顾鉴常常觉得,自己要被奚未央逼疯,爱意在经年累月积攒的失望中被酝酿成恨。他一时想着,永远都不想再见到对方,一时又觉得,不能让奚未央那样好过。顾鉴想要折磨奚未央,想要让他亲眼看着自己最重视的东西崩塌成灰,可当这一切真实发生,玉碎珠沉,顾鉴又后知后觉的发现,他终究是不争气,——他报复的目的,从头至尾不过是想要奚未央能和他服个软,道个歉,“不然你就去死”这样的话,他说了无数遍,却到底是嘴硬的气话。当一切都成了真,那个需要和他“道歉”的人成了灰,顾鉴做的所有一切,便都变得毫无意义了起来。

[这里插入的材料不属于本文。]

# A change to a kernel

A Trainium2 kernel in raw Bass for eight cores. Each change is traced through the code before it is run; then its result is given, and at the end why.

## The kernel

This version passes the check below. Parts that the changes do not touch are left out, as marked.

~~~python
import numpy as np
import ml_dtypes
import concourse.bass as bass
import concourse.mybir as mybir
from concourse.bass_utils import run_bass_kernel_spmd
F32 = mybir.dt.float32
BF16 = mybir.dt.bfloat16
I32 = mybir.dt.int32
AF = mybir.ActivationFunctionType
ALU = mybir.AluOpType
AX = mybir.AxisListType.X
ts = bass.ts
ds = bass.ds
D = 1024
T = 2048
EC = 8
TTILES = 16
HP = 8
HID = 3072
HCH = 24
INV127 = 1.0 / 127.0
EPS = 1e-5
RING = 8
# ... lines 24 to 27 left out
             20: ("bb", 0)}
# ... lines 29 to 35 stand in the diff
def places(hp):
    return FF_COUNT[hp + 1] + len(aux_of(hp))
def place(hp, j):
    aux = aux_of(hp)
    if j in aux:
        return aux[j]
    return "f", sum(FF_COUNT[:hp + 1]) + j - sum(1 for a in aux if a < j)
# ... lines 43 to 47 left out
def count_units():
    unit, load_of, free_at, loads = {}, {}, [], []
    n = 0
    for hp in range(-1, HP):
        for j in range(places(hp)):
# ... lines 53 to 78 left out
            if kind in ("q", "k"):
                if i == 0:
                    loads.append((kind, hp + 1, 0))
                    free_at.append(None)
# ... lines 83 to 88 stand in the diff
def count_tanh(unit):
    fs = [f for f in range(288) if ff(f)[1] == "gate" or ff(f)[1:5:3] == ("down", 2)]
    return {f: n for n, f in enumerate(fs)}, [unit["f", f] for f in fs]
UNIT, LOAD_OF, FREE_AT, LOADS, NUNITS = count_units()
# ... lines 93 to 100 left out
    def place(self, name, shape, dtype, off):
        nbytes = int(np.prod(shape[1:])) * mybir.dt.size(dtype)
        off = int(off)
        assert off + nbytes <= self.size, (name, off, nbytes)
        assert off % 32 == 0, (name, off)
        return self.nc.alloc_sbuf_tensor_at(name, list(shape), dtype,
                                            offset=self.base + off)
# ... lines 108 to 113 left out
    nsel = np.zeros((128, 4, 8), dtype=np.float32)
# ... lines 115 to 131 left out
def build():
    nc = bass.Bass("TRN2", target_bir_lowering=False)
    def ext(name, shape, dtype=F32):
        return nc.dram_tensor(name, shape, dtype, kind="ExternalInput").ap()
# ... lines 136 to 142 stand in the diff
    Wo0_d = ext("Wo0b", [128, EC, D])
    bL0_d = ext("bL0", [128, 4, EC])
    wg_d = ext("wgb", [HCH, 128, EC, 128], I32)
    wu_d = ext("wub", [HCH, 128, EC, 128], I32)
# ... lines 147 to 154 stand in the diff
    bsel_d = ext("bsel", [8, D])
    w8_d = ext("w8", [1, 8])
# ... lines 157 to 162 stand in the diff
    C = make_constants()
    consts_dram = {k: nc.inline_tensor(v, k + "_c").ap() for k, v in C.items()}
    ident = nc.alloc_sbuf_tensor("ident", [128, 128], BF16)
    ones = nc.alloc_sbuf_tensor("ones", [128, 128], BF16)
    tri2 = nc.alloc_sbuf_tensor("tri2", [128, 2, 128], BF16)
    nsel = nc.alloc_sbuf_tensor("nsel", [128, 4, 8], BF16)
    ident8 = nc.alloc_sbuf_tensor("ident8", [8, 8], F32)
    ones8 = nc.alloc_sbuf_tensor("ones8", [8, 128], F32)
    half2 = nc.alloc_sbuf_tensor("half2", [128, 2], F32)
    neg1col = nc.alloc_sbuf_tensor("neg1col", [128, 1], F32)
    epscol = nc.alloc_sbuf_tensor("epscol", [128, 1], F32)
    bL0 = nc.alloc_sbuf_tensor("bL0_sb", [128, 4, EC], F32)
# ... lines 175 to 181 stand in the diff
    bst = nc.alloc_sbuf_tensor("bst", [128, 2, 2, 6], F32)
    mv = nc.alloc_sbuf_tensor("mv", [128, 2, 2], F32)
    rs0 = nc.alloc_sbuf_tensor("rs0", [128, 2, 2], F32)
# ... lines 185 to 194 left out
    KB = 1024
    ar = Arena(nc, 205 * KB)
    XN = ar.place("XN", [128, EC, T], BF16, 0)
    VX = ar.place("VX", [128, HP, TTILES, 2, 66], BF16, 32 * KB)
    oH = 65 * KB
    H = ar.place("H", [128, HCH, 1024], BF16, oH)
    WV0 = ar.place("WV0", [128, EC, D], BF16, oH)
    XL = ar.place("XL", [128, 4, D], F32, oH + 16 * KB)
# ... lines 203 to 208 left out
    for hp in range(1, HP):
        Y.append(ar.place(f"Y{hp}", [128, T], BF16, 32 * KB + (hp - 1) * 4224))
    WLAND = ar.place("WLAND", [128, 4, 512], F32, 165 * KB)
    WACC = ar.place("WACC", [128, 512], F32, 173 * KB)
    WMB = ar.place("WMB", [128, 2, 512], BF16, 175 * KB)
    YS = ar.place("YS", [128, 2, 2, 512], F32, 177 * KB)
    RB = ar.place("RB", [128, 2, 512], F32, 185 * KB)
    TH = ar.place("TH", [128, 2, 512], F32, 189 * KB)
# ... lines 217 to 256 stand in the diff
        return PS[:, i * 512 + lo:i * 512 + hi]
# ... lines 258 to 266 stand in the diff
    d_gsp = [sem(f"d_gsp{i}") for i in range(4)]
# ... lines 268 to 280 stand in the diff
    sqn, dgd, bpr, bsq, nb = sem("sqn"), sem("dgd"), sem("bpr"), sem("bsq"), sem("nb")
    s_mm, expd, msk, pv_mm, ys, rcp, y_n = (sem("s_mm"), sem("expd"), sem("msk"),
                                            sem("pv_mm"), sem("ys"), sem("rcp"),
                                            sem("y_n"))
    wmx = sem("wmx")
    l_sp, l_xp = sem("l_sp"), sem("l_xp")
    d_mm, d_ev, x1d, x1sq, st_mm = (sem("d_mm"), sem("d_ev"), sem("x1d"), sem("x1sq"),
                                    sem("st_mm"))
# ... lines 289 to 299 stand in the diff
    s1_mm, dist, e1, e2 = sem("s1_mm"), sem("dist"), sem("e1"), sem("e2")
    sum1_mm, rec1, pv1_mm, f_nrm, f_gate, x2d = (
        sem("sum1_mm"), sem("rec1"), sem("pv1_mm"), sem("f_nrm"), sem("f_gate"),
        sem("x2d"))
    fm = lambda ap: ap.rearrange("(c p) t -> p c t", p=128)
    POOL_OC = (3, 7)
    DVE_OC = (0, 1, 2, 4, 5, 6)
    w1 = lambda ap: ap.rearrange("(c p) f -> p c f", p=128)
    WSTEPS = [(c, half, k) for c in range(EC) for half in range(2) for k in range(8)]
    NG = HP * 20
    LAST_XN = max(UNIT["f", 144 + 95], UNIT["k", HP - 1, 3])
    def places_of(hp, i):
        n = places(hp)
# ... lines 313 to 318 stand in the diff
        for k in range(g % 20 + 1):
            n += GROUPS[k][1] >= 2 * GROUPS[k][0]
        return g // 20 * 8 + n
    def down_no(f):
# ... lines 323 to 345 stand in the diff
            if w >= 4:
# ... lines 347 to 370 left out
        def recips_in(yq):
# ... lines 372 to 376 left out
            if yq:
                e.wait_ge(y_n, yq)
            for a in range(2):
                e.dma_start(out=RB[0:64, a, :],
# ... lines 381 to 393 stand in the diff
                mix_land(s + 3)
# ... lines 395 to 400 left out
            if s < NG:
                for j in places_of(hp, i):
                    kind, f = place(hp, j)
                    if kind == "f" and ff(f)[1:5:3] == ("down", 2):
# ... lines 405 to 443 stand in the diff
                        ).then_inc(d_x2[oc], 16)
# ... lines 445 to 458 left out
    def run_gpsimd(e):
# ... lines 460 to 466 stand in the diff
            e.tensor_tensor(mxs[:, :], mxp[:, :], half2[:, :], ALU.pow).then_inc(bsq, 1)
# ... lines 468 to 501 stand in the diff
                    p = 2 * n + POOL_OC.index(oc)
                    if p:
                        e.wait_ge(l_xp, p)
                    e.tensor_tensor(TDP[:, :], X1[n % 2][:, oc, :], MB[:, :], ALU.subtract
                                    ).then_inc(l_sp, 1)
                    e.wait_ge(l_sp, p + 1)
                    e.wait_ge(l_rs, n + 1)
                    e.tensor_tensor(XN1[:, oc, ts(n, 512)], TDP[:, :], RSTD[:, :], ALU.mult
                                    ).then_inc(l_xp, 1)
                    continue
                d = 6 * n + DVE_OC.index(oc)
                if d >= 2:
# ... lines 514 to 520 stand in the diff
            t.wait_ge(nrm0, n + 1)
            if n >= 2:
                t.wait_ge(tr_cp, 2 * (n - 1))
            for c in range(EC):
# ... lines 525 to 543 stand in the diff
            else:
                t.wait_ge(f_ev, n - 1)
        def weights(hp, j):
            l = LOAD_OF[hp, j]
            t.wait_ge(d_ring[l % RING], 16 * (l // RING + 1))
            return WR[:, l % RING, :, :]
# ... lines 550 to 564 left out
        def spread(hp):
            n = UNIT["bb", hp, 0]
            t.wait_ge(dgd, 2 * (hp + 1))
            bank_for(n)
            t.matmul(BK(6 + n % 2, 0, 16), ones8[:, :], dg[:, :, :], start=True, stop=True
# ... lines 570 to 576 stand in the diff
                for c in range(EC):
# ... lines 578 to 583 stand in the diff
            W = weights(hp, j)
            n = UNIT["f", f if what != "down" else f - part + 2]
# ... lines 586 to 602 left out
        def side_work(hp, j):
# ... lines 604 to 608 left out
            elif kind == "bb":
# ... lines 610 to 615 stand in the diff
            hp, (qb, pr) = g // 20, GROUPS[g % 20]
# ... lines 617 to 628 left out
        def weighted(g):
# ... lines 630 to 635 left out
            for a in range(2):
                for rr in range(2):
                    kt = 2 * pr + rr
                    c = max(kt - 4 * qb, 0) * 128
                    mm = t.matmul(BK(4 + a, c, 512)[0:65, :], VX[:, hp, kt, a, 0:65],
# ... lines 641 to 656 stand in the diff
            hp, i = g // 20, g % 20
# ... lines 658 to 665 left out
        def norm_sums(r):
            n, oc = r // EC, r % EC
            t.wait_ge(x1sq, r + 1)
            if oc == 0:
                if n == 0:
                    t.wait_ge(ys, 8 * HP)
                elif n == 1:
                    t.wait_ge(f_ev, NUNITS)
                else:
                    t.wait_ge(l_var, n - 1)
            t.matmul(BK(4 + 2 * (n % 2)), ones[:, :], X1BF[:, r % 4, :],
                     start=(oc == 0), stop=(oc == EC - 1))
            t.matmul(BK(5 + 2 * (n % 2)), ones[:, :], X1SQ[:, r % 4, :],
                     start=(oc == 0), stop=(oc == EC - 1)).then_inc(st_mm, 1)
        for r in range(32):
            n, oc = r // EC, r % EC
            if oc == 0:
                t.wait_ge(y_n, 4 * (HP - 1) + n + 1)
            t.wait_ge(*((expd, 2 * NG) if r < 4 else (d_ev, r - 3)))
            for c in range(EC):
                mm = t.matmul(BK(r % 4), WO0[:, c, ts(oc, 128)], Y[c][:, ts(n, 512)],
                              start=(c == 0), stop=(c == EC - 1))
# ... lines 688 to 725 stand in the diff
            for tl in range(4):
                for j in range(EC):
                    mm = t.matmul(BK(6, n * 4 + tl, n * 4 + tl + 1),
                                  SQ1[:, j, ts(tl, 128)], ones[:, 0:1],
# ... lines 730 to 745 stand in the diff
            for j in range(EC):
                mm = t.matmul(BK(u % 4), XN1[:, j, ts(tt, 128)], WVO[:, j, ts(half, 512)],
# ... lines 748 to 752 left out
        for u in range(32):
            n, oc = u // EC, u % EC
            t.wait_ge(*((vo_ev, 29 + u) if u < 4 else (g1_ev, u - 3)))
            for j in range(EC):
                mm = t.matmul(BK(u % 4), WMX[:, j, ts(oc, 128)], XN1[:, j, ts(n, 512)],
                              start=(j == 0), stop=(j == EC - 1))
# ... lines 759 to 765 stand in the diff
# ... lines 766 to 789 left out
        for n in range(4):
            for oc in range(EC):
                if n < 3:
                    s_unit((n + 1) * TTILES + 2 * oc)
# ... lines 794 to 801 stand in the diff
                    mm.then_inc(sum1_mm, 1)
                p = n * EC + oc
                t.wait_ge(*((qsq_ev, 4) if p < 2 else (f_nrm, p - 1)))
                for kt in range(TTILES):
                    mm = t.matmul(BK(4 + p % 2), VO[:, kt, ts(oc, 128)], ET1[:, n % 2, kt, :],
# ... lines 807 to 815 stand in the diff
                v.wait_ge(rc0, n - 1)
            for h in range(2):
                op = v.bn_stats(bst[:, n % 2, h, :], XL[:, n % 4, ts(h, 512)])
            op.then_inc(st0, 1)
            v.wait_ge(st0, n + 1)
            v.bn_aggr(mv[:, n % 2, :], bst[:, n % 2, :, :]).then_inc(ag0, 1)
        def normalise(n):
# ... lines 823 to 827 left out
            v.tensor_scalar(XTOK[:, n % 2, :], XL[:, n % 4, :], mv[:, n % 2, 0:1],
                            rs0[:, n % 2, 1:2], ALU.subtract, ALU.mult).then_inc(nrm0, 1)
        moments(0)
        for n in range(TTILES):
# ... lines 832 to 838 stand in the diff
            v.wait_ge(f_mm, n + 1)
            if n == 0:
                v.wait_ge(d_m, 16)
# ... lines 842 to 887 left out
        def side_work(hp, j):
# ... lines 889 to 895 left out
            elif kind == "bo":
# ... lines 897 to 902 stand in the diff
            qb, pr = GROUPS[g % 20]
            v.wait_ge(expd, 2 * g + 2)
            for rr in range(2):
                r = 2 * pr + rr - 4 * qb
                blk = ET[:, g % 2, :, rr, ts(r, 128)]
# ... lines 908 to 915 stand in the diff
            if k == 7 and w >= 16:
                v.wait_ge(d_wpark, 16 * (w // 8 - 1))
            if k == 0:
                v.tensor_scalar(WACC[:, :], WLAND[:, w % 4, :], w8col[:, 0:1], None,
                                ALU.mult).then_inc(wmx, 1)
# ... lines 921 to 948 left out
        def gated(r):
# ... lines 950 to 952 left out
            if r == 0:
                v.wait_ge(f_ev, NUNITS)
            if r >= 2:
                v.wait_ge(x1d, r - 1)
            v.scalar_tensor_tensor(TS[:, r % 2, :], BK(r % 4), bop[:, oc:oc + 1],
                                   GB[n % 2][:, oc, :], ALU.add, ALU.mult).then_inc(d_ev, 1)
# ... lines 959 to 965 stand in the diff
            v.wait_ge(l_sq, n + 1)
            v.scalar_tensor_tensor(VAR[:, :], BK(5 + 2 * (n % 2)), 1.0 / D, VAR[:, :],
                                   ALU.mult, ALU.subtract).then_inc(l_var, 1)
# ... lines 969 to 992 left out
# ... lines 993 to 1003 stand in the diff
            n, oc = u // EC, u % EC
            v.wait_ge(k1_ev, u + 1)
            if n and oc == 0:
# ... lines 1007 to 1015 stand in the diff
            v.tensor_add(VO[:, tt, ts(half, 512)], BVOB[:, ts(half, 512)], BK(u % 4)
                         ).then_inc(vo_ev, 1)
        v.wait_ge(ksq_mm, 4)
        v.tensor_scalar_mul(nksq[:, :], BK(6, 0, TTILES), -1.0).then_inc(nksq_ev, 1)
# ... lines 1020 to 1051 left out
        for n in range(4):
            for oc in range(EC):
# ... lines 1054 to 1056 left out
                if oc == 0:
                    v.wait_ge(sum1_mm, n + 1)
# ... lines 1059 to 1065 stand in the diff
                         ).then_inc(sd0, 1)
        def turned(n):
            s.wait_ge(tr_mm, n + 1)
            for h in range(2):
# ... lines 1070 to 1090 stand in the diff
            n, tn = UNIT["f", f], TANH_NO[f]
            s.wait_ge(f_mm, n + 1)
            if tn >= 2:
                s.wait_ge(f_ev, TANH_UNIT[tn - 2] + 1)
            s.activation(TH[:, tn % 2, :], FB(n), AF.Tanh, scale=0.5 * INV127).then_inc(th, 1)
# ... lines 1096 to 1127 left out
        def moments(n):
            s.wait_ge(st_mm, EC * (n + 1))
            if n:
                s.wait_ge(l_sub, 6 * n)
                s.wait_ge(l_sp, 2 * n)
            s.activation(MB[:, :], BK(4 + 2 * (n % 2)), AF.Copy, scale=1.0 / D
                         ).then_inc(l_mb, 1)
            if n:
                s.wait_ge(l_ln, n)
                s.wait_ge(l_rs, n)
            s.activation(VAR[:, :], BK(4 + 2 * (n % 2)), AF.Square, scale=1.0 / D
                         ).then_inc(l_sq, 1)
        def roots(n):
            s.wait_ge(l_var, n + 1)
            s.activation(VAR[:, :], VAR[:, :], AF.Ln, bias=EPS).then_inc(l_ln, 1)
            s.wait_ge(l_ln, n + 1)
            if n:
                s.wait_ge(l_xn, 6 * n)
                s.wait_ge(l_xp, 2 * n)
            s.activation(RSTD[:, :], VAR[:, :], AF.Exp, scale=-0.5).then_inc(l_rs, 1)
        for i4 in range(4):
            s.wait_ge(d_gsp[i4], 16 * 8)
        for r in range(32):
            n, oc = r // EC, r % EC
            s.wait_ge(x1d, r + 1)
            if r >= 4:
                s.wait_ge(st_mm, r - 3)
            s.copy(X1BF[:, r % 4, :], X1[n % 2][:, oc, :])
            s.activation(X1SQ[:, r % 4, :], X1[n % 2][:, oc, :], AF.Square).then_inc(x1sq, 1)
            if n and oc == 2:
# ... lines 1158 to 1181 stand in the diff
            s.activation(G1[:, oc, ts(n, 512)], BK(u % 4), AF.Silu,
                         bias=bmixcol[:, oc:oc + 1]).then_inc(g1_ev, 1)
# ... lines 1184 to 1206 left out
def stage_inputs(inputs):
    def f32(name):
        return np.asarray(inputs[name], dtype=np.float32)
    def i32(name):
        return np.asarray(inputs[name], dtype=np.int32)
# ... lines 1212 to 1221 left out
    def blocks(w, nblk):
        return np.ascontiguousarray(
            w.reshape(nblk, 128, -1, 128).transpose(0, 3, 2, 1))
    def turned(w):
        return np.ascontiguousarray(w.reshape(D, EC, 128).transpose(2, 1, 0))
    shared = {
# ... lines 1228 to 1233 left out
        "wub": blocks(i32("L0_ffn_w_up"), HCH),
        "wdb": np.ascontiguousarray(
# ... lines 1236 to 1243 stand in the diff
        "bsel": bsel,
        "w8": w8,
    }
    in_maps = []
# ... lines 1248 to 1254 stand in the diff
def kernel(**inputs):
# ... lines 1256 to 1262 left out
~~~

天塌地陷时奔走逃命的人里没有他,得成所愿飞升遨游的人里也没有他。——当奚未央不复存在,那么这个世间所有的一切,便都与顾鉴没有瓜葛了。
顾鉴不知道,在这一局里究竟有没有赢家,但总之,他输的彻彻底底。
…………
“师尊,我真的……很想你……我不想这样的,我……不想的……”
顾鉴抱着奚未央的力道,越收越紧,就连痛觉迟钝的傀儡都能察觉到异样。顾鉴语无伦次,奚未央耐心地听,可翻来覆去,也不过是诸如“对不起、我想你、不是的”这样几句话。奚未央想要挣开顾鉴,看个究竟,可顾鉴就是死也不松手,直到他猛然吐出来了一口血,整个人脱力晕倒了过去,奚未央这才终于将顾鉴从自己身上推了开去。
“顾鉴……?”
顾鉴双眼紧闭,眉头皱着,牙关也紧咬,脸颊上还有血污,奚未央探手去摸顾鉴的脉象,发觉他竟心魂动荡,元神不稳,而这,分明就是……走火入魔的征兆?!
第74章
周遭是一片黑暗虚无的静寂。
顾鉴什么也看不见,什么也听不见,于是他便只能够竭尽所能的蜷缩起自己的身体,好像只要他这样做,就可以变得平静,得到解脱。
“不是的,不是这样的……未央……我错了……”
“我错了……我不想你死的……你为什么就不愿意变一变呢……为什么要为了那些无关紧要的人拼命……”
“他们分明都不理解你,……你为了他们承受了那么多,可是他们什么时候感激过你……哈,他们从来都只想着自己!”
“只有你这个蠢货……”
“奚未央,你为什么这么蠢啊?”
“每个人都梦寐以求的飞升你不要,却肯为了那些庸人去拼命……他们算什么东西啊?”
顾鉴越是这样说着,越觉得气愤:“这天底下的每一个人,认识的不认识的,在你心里都比我重要,是不是?凭什么、凭什么!”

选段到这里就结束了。